╭─ Extracted records
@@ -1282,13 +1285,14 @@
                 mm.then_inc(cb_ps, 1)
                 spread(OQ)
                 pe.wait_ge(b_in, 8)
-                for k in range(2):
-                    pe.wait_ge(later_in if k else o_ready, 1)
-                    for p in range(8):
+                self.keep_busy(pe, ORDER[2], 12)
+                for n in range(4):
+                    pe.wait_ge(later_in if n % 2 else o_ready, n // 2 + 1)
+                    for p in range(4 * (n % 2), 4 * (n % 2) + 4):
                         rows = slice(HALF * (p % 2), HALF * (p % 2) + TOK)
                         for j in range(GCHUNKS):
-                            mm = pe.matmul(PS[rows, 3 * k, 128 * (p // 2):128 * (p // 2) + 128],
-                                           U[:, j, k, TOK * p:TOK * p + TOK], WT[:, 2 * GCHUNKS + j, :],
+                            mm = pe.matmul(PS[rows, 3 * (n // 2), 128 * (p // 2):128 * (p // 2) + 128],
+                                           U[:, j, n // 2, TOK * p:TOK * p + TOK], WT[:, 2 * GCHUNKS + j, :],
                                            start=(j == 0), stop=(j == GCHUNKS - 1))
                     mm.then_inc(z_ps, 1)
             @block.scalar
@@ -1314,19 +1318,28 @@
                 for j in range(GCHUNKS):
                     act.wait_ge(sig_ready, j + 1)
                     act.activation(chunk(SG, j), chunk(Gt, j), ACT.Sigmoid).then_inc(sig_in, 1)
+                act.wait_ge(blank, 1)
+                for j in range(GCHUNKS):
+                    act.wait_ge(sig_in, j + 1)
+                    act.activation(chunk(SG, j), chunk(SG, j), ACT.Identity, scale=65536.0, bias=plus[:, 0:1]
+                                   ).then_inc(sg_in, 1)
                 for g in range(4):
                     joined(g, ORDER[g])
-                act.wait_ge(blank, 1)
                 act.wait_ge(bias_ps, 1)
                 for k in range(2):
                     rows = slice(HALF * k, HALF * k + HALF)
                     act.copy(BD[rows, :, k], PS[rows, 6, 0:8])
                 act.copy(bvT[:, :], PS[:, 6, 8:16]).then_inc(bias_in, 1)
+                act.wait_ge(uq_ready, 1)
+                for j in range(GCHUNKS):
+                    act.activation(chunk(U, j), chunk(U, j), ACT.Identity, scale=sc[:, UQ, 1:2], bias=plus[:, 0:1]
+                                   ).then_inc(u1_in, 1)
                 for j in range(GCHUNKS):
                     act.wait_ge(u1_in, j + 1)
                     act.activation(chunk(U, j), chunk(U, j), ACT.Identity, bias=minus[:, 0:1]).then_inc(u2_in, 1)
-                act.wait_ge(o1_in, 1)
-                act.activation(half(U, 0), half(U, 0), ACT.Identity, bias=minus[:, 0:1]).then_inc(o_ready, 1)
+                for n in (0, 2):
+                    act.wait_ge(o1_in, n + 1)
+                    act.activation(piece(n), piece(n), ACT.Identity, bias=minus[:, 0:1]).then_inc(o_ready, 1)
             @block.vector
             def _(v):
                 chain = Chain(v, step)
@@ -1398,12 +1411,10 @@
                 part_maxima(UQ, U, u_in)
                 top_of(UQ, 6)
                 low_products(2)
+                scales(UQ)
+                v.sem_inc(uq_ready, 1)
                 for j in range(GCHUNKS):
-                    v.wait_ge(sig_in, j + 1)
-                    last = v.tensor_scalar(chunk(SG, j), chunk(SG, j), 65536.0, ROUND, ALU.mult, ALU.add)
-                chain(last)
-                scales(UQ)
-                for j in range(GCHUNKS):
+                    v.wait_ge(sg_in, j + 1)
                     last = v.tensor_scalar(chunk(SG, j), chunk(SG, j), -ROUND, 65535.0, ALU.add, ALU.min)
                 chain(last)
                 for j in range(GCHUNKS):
╰─
╭─ Extracted records
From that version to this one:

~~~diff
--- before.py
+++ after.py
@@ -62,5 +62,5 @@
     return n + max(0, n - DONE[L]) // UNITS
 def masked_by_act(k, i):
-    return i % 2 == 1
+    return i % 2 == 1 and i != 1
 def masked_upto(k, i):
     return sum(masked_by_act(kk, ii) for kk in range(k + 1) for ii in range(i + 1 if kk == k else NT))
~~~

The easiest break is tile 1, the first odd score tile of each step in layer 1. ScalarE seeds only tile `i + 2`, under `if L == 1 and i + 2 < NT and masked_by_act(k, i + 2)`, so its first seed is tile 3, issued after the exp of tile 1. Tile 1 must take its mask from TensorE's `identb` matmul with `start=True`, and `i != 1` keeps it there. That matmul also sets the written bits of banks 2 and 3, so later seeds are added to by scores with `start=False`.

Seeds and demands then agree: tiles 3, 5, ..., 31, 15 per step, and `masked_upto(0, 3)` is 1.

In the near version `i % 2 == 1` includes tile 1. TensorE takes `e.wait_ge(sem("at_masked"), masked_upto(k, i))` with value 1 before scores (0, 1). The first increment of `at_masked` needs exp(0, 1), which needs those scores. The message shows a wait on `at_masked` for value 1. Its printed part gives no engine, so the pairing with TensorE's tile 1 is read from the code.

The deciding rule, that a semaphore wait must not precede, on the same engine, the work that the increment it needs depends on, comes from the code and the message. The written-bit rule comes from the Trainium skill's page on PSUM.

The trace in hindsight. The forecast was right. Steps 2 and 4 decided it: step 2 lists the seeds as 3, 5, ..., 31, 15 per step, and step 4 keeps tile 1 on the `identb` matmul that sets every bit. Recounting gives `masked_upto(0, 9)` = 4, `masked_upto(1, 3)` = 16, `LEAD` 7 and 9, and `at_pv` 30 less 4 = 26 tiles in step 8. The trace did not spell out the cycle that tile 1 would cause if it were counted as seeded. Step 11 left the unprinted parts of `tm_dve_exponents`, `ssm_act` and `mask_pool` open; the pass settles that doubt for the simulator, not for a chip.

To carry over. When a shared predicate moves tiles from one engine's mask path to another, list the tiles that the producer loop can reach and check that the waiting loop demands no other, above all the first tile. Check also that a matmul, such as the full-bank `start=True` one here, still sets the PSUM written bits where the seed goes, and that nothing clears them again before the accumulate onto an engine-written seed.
╰─
╭─ Extracted records
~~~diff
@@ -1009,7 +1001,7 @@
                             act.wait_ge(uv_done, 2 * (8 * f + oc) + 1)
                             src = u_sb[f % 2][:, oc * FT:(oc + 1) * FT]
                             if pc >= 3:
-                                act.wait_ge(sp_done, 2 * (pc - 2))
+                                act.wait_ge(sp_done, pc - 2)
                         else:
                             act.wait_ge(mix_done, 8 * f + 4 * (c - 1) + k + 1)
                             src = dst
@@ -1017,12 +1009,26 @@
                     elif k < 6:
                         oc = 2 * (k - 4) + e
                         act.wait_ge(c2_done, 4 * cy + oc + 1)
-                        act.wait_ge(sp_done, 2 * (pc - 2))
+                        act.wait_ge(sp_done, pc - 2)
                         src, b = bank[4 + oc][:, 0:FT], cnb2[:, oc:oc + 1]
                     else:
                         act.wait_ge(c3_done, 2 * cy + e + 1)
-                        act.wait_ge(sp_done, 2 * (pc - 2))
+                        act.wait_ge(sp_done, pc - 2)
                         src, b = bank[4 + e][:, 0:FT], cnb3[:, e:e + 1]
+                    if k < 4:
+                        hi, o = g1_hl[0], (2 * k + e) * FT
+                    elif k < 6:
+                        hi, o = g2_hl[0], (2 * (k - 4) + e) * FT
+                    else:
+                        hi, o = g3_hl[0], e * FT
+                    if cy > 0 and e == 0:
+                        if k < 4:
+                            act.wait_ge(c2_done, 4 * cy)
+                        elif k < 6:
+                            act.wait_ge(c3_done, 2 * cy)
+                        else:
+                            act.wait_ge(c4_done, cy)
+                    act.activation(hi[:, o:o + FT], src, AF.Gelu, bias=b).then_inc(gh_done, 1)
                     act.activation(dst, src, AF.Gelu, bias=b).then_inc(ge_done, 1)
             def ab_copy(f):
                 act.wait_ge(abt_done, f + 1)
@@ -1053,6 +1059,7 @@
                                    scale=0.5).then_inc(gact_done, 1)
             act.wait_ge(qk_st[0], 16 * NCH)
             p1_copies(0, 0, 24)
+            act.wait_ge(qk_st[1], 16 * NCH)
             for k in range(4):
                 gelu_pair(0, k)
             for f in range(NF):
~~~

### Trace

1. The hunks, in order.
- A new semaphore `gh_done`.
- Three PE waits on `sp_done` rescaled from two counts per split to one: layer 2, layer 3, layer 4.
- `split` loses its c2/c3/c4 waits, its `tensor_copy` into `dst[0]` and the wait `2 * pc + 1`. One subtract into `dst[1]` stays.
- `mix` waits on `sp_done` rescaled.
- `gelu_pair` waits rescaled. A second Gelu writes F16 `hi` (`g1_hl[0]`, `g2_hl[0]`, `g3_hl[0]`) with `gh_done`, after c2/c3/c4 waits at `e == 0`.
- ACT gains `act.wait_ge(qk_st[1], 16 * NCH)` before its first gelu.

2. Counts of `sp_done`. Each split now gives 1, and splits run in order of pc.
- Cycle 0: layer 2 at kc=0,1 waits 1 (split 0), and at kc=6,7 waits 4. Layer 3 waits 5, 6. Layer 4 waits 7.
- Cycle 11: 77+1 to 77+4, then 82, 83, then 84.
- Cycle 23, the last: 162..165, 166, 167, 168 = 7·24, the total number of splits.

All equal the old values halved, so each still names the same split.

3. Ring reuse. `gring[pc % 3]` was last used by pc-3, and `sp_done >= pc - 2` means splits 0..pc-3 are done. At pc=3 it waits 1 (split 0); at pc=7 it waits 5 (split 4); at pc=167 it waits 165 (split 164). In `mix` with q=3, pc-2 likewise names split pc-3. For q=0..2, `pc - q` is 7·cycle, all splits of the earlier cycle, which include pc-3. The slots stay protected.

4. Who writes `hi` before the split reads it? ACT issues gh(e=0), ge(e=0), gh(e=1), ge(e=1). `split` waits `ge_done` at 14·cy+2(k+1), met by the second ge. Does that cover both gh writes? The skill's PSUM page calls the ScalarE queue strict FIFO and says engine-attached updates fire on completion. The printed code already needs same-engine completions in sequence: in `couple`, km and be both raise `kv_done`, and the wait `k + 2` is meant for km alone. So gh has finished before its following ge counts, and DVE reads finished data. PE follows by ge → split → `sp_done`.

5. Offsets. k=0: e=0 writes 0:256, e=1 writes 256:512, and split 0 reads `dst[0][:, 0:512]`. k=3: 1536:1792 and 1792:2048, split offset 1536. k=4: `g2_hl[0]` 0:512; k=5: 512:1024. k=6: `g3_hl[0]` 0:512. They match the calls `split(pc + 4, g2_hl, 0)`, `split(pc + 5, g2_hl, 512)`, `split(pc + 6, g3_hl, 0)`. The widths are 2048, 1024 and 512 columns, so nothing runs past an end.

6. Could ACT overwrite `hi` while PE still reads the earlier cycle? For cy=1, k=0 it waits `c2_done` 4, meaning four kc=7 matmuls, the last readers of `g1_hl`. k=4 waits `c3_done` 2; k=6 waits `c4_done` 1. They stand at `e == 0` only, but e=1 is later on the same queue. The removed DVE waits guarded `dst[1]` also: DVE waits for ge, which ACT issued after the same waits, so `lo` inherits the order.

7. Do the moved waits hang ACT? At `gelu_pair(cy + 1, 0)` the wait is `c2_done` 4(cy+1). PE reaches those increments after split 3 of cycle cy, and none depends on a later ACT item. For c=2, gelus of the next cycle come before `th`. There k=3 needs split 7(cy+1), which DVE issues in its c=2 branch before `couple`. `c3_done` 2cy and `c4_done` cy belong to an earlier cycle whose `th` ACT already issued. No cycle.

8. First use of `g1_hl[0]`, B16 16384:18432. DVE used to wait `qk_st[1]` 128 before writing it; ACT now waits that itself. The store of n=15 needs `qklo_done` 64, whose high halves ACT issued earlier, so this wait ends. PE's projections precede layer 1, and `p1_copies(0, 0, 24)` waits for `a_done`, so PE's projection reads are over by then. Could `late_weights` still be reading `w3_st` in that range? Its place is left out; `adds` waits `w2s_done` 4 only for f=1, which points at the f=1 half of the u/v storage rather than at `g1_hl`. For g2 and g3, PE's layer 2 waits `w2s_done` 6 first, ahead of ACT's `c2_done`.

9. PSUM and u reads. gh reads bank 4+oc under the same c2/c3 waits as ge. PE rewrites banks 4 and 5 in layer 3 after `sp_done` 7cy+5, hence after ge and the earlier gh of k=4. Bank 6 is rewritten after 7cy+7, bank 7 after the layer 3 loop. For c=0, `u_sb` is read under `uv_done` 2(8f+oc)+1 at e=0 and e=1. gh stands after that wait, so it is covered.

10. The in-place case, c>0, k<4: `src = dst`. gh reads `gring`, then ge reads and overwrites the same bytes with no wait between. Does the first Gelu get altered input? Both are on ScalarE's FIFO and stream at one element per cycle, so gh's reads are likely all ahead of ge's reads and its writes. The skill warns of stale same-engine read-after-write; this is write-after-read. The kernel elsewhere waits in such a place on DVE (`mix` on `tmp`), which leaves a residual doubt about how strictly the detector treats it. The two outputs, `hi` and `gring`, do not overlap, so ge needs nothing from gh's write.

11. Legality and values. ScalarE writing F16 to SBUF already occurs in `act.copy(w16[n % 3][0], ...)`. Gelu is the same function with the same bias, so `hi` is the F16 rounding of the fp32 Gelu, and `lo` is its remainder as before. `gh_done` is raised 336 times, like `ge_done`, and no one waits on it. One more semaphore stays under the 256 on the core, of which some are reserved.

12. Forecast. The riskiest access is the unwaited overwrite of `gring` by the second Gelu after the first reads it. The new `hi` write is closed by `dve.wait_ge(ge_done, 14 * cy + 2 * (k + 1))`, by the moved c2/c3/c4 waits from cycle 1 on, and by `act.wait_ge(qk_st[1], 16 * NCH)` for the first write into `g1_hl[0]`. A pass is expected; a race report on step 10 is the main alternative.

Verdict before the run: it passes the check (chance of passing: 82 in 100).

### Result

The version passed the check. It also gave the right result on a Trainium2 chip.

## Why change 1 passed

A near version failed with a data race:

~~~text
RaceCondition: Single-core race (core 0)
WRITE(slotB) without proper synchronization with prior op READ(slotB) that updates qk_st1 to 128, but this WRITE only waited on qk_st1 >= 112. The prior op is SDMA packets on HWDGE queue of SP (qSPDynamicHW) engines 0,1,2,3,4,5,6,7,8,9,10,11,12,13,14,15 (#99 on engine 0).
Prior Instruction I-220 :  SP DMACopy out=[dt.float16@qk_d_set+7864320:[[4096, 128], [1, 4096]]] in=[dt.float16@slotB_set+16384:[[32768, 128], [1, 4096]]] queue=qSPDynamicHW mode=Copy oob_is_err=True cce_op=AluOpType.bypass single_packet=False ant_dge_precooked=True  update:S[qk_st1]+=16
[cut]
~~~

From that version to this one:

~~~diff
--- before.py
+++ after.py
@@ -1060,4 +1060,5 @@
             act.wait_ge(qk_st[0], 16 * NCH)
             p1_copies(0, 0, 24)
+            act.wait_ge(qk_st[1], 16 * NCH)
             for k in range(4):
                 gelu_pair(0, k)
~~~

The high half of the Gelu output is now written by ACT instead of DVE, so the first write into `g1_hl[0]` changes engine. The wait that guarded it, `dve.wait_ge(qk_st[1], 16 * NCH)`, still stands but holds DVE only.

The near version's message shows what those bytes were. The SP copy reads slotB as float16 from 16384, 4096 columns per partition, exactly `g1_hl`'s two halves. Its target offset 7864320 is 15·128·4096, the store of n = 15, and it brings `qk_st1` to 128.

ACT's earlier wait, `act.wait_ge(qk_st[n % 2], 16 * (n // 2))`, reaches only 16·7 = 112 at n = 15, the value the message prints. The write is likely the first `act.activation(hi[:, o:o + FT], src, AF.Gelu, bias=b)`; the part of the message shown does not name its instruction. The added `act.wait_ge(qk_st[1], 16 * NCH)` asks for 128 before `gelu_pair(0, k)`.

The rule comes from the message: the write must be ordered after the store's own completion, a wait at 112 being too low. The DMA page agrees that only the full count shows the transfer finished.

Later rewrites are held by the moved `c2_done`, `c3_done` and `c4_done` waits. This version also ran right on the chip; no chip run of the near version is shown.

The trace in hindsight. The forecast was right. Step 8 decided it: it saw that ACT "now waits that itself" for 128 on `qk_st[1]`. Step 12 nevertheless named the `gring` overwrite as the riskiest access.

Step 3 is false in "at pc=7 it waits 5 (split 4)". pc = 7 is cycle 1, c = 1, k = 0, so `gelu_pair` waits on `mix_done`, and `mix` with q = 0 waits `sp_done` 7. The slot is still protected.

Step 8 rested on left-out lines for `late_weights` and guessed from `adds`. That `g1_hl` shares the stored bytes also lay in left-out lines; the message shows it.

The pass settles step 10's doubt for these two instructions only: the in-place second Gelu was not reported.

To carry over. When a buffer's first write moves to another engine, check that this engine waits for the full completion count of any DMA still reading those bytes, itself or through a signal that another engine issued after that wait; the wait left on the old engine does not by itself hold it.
╰─
◆ Your task
Out of the entries, pull every line that mentions "splits".

◆ Your response
2. Counts of `sp_done`. Each split now gives 1, and splits run in order of pc.
- Cycle 23, the last: 162..165, 166, 167, 168 = 7·24, the total number of splits.
3. Ring reuse. `gring[pc % 3]` was last used by pc-3, and `sp_done >= pc - 2` means splits 0..pc-3 are done. At pc=3 it waits 1 (split 0); at pc=7 it waits 5 (split 4); at pc=167 it waits 165 (split 164). In `mix` with q=3, pc-2 likewise names split pc-3. For q=0..2, `pc - q` is 7·cycle, all splits of the earlier cycle, which include pc-3. The slots stay protected.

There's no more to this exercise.